### WORK INSTRUCTION
After reading the lines below, count those that contain "chain" and give the count alone.

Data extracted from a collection
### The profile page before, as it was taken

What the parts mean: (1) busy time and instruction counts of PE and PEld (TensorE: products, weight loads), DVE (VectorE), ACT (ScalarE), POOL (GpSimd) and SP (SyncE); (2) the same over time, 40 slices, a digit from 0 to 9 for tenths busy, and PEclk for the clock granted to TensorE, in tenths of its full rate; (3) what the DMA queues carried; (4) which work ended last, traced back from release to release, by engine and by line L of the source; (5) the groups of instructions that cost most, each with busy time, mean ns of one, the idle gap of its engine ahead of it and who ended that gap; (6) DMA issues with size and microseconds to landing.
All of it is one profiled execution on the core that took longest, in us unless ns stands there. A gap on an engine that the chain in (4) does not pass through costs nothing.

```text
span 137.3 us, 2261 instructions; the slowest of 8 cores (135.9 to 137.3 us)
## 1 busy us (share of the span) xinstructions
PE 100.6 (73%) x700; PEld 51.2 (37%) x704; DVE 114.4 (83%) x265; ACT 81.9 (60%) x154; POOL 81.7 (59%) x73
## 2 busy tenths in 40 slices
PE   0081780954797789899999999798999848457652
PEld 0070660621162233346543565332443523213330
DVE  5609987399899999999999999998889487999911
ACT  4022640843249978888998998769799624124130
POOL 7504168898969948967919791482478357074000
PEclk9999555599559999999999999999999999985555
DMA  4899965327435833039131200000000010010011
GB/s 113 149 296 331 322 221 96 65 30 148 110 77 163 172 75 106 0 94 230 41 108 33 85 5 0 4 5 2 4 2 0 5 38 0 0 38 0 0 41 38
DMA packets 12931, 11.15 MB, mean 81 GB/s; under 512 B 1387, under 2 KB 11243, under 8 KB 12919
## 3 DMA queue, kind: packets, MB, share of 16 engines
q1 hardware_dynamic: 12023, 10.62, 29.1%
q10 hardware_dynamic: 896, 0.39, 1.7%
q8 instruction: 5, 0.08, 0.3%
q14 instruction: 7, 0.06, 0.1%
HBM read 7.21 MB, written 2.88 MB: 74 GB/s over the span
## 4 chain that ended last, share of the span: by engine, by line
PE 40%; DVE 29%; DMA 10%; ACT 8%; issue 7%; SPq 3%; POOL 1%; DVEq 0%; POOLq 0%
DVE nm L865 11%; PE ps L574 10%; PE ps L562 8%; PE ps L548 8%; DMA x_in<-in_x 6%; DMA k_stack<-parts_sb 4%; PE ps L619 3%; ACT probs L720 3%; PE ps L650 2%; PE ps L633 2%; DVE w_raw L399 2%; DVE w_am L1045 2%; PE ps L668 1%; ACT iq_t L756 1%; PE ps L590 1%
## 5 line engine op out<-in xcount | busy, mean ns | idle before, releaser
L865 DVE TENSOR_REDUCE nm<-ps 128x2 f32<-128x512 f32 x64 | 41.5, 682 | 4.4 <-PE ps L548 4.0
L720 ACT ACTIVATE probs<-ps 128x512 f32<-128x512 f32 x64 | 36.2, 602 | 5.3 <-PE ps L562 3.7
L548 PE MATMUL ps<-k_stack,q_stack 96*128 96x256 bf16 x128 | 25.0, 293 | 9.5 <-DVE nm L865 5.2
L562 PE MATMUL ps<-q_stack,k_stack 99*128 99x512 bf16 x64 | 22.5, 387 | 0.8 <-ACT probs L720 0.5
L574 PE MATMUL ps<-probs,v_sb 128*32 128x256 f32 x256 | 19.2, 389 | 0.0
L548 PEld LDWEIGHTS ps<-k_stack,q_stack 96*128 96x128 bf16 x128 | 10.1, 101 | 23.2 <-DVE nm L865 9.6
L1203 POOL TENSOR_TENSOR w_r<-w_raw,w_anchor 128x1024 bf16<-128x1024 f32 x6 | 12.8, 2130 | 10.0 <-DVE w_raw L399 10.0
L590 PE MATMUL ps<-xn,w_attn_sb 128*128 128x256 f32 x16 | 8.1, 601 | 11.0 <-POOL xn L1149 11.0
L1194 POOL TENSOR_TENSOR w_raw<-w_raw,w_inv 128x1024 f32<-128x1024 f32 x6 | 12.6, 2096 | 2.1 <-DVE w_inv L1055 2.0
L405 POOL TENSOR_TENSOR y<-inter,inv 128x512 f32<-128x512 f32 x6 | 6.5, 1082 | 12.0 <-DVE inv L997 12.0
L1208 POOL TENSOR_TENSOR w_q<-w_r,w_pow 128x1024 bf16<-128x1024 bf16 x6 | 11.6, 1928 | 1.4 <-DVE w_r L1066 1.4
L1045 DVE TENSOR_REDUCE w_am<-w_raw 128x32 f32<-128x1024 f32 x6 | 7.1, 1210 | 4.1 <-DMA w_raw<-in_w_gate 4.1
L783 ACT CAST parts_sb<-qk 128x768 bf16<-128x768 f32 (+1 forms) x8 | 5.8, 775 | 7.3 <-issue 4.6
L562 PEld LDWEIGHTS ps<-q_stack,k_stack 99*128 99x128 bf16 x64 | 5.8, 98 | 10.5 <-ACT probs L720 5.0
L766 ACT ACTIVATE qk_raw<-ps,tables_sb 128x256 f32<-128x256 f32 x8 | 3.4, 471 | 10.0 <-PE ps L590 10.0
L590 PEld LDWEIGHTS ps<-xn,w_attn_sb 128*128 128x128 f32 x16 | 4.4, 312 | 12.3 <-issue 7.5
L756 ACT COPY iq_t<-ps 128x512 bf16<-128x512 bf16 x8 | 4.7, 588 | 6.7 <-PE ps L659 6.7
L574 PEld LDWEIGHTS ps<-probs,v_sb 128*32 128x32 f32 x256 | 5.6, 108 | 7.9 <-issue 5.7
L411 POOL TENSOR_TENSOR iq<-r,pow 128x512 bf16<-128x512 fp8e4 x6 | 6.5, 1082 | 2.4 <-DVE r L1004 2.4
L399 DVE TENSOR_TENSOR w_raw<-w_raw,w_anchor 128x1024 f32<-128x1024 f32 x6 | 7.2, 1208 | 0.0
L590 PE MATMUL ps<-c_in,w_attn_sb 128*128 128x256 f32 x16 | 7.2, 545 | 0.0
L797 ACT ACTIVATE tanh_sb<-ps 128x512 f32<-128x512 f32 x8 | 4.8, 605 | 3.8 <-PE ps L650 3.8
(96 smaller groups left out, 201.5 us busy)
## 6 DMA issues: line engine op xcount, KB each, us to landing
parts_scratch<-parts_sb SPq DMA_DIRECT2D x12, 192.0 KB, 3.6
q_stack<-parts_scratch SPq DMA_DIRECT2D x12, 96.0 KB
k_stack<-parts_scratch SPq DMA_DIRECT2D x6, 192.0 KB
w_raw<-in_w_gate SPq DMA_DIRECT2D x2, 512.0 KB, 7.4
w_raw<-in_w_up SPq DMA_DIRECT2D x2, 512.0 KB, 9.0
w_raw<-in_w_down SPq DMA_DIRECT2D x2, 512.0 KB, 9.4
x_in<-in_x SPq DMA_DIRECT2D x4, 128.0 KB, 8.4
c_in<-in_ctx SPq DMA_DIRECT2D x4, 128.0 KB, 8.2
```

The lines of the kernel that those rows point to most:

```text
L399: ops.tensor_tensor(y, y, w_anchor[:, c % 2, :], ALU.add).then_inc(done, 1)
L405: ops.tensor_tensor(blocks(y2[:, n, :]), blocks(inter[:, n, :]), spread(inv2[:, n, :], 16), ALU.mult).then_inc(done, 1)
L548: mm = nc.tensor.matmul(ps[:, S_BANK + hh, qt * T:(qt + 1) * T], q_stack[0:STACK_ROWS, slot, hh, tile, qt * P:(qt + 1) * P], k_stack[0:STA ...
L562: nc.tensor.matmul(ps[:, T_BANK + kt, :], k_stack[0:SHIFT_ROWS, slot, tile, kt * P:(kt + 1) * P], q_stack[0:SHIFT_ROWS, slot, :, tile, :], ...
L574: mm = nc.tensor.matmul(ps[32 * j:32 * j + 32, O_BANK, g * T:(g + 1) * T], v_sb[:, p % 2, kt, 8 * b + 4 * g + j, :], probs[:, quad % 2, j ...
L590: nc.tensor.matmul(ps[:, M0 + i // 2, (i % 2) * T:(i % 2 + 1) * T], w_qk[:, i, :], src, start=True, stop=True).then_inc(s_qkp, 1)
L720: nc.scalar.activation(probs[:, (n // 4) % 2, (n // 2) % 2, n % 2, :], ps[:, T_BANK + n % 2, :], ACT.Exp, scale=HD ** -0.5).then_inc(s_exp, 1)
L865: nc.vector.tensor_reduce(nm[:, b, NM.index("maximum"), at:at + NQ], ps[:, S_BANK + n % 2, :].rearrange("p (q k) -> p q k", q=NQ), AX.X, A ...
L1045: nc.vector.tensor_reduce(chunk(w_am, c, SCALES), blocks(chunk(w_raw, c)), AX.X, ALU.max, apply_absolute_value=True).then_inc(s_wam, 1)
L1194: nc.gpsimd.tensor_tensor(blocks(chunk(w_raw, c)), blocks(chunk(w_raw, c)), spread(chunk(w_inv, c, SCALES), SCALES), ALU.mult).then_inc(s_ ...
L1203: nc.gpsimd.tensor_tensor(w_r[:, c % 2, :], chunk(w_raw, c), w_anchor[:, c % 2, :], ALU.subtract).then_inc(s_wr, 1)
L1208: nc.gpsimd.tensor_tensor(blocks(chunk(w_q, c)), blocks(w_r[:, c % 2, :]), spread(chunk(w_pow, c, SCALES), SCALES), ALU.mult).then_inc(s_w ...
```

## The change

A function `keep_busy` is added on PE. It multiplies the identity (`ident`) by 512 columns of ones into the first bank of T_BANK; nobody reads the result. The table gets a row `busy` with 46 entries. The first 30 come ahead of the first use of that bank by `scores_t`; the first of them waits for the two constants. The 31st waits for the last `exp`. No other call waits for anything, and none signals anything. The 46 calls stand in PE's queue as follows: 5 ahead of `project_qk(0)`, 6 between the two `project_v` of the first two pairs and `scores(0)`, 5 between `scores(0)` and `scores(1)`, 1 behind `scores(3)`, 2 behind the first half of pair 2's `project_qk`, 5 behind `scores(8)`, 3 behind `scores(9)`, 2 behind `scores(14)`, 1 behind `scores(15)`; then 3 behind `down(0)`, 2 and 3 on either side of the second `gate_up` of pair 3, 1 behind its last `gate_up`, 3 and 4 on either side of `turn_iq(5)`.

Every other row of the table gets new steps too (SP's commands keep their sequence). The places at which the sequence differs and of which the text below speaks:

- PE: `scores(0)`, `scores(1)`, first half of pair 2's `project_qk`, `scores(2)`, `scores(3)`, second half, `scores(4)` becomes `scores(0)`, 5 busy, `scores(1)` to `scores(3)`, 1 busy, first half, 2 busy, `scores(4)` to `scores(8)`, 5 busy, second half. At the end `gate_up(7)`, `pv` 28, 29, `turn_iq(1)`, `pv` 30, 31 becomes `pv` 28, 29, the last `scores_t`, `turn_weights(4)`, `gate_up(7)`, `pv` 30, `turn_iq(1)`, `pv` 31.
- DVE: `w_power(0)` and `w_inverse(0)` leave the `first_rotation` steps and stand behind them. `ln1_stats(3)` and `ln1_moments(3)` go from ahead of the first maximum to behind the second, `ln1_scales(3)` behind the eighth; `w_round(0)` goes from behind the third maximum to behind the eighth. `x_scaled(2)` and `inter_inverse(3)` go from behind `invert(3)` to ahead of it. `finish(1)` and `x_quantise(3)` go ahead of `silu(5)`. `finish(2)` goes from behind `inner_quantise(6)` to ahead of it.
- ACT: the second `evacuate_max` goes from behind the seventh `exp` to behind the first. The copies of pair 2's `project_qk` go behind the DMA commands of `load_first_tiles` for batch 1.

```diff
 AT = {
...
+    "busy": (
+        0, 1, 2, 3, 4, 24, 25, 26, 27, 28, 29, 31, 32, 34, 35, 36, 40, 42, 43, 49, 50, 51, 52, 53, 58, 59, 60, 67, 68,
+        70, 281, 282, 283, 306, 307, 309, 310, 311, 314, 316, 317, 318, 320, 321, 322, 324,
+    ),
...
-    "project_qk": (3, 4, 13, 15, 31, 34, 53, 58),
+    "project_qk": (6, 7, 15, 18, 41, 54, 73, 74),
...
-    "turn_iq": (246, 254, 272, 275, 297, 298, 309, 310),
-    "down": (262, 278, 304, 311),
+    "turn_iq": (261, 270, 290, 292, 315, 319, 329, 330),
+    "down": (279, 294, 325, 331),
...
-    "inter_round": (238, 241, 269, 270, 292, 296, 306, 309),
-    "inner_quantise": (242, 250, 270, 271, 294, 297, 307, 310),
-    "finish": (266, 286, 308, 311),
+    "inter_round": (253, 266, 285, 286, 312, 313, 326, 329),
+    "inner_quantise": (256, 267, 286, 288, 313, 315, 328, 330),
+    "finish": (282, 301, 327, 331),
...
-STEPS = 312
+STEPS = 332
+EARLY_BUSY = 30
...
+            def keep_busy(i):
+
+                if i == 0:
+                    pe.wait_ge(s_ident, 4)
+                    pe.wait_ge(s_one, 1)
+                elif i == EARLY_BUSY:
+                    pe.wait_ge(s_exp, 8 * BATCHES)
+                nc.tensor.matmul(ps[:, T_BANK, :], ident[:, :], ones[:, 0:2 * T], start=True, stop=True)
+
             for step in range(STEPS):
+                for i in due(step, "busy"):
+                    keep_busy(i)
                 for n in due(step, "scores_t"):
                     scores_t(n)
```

### OUTPUT FOR THIS TASK
2